Coronavirus

Development bank plans credit lines for hospitals

Development bank plans credit lines for hospitals
Photo: Sira Anamwong/Shutterstock

Nearly three months after the coronavirus reached Brazil, hospitals’ bottom lines are hurting badly — as procedures not related to the pandemic have taken a nosedive. And, in the macabre economics of healthcare services, Covid-19 patients are not cost-effective for hospitals, according to cardiologist Jorge Moll Filho, founder of upscale hospital network Rede D’Or.

“They do not spend much, but they use ventilators and some drugs which have become ‘as expensive as gold,'” he told newspaper O Globo. “Surgeries generate more revenue for hospitals, and they are down.” Non-urgent procedures have dropped 90 percent in some hospitals, and over 2,000 health workers have lost their jobs, according to the Economy Ministry.

The National Development Bank is set to launch a BRL 2-billion credit line for hospitals and labs for working capital. In March, the bank had already made a credit line available for equipment purchases.

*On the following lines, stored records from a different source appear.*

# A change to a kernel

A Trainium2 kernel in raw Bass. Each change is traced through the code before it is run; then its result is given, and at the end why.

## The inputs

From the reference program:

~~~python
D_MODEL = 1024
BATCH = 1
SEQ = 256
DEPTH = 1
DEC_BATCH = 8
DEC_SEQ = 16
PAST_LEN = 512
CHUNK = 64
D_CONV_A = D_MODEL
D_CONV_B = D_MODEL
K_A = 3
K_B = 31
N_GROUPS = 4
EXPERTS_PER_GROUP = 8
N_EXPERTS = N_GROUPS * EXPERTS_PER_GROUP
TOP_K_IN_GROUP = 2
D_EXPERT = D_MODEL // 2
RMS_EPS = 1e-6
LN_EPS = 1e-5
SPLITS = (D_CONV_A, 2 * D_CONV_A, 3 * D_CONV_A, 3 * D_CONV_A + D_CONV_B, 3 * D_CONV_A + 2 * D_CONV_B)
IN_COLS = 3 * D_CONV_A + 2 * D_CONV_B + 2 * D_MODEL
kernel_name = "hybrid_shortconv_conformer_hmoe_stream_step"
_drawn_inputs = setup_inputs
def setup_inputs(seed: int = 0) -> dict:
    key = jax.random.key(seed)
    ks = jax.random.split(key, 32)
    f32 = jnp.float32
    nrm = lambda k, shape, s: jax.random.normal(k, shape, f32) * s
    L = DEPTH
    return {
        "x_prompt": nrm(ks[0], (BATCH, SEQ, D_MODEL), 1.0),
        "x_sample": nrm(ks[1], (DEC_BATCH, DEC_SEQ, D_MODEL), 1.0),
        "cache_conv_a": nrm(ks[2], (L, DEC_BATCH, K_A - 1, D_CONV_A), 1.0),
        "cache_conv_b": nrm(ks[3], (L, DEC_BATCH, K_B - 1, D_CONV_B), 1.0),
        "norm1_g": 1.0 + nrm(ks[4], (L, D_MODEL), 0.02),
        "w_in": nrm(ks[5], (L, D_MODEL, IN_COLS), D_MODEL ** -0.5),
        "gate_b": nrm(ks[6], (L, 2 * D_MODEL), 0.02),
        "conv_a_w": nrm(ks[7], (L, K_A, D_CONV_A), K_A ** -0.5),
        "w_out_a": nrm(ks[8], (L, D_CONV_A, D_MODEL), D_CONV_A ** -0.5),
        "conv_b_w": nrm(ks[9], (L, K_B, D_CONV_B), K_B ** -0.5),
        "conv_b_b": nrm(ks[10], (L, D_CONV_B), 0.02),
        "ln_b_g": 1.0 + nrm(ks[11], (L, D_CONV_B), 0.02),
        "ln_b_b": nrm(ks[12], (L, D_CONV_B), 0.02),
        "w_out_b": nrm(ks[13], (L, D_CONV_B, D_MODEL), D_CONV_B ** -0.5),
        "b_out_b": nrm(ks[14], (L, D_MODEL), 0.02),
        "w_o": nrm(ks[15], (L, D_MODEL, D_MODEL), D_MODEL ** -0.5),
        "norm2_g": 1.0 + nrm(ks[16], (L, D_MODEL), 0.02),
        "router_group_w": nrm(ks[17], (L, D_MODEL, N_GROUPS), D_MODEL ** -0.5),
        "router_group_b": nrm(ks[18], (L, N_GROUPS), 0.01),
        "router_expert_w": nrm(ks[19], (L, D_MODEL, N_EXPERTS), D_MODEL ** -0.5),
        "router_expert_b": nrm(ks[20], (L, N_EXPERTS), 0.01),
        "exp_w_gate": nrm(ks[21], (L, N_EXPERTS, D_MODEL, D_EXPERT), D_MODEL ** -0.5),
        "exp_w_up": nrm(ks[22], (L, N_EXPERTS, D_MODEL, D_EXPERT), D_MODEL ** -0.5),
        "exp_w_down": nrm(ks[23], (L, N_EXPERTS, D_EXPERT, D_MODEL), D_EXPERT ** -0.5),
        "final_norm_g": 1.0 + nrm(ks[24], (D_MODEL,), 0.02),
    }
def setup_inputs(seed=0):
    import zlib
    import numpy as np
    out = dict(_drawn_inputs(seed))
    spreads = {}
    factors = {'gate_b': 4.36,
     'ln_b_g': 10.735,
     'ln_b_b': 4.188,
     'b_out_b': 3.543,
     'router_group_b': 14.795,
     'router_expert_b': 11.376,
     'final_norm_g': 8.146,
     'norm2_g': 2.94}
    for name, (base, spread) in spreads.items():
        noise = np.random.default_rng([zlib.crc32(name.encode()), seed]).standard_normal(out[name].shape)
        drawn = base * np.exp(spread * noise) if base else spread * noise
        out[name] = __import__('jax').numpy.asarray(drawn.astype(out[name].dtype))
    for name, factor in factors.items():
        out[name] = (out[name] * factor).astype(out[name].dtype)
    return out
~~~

This live blog has reported on the looming multiple health crises indirectly caused by the pandemic. Brazil has observed a decrease in medical services in non-Covid-19 related areas. Since the start of the pandemic, the number of health workers fighting against AIDS and tuberculosis has fallen by around 40 percent. The publication also found that AIDS testing suffered a 22-percent decrease, while less than one-fourth of all expected tuberculosis tests were carried out.